- [Task prompt] Take the records below and print them verbatim up to and including the line that carries "1e-20, None, ALU.add))".

- [Provided records]
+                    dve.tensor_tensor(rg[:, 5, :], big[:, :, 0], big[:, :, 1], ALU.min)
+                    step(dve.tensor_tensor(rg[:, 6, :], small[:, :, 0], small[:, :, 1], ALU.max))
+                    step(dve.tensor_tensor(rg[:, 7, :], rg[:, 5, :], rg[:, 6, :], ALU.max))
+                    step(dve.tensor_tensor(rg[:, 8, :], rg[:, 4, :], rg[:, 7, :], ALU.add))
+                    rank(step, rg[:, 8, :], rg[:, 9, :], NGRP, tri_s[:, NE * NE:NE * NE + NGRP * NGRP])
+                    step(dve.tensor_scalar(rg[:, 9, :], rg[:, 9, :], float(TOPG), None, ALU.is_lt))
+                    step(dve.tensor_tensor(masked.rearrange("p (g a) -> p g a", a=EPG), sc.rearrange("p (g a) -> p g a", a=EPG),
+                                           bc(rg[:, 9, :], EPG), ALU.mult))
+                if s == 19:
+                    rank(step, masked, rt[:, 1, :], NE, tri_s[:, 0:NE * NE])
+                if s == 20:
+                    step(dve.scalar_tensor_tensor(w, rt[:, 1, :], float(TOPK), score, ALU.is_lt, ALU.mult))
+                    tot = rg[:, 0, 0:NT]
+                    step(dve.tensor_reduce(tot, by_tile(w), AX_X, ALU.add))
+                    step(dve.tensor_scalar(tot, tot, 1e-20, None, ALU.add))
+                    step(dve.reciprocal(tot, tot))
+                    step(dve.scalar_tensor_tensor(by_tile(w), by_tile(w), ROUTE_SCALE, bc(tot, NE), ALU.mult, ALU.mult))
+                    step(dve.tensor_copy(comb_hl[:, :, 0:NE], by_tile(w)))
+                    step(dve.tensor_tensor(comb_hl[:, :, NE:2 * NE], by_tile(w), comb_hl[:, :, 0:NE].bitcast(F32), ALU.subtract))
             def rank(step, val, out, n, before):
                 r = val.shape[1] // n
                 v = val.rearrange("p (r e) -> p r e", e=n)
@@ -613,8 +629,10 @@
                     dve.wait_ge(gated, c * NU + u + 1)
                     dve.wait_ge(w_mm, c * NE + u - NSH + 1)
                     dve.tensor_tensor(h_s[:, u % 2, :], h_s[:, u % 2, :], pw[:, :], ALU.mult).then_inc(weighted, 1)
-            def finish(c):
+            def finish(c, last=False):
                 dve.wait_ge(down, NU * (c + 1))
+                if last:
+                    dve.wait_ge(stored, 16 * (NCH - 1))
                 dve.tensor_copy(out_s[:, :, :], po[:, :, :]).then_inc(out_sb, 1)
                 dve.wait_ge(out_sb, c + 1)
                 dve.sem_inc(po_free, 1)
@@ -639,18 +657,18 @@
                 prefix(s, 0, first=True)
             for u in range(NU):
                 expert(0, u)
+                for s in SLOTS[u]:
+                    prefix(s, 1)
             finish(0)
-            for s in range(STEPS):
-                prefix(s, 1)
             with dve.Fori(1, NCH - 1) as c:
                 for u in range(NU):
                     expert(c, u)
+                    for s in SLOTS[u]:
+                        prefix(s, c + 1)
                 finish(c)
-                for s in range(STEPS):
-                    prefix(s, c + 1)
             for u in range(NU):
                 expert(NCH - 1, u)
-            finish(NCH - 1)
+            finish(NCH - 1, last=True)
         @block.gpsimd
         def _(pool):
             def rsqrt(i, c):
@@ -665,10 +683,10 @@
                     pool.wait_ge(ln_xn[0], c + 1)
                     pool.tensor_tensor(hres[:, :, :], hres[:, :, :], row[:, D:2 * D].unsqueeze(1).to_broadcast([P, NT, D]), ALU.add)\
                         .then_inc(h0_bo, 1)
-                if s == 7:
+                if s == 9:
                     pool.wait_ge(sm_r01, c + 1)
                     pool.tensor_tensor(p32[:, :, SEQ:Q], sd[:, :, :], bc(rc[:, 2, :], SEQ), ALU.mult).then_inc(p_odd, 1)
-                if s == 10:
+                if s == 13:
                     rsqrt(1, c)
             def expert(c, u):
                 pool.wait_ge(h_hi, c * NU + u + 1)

- [Result of this task]
+                    dve.tensor_tensor(rg[:, 5, :], big[:, :, 0], big[:, :, 1], ALU.min)
+                    step(dve.tensor_tensor(rg[:, 6, :], small[:, :, 0], small[:, :, 1], ALU.max))
+                    step(dve.tensor_tensor(rg[:, 7, :], rg[:, 5, :], rg[:, 6, :], ALU.max))
+                    step(dve.tensor_tensor(rg[:, 8, :], rg[:, 4, :], rg[:, 7, :], ALU.add))
+                    rank(step, rg[:, 8, :], rg[:, 9, :], NGRP, tri_s[:, NE * NE:NE * NE + NGRP * NGRP])
+                    step(dve.tensor_scalar(rg[:, 9, :], rg[:, 9, :], float(TOPG), None, ALU.is_lt))
+                    step(dve.tensor_tensor(masked.rearrange("p (g a) -> p g a", a=EPG), sc.rearrange("p (g a) -> p g a", a=EPG),
+                                           bc(rg[:, 9, :], EPG), ALU.mult))
+                if s == 19:
+                    rank(step, masked, rt[:, 1, :], NE, tri_s[:, 0:NE * NE])
+                if s == 20:
+                    step(dve.scalar_tensor_tensor(w, rt[:, 1, :], float(TOPK), score, ALU.is_lt, ALU.mult))
+                    tot = rg[:, 0, 0:NT]
+                    step(dve.tensor_reduce(tot, by_tile(w), AX_X, ALU.add))
+                    step(dve.tensor_scalar(tot, tot, 1e-20, None, ALU.add))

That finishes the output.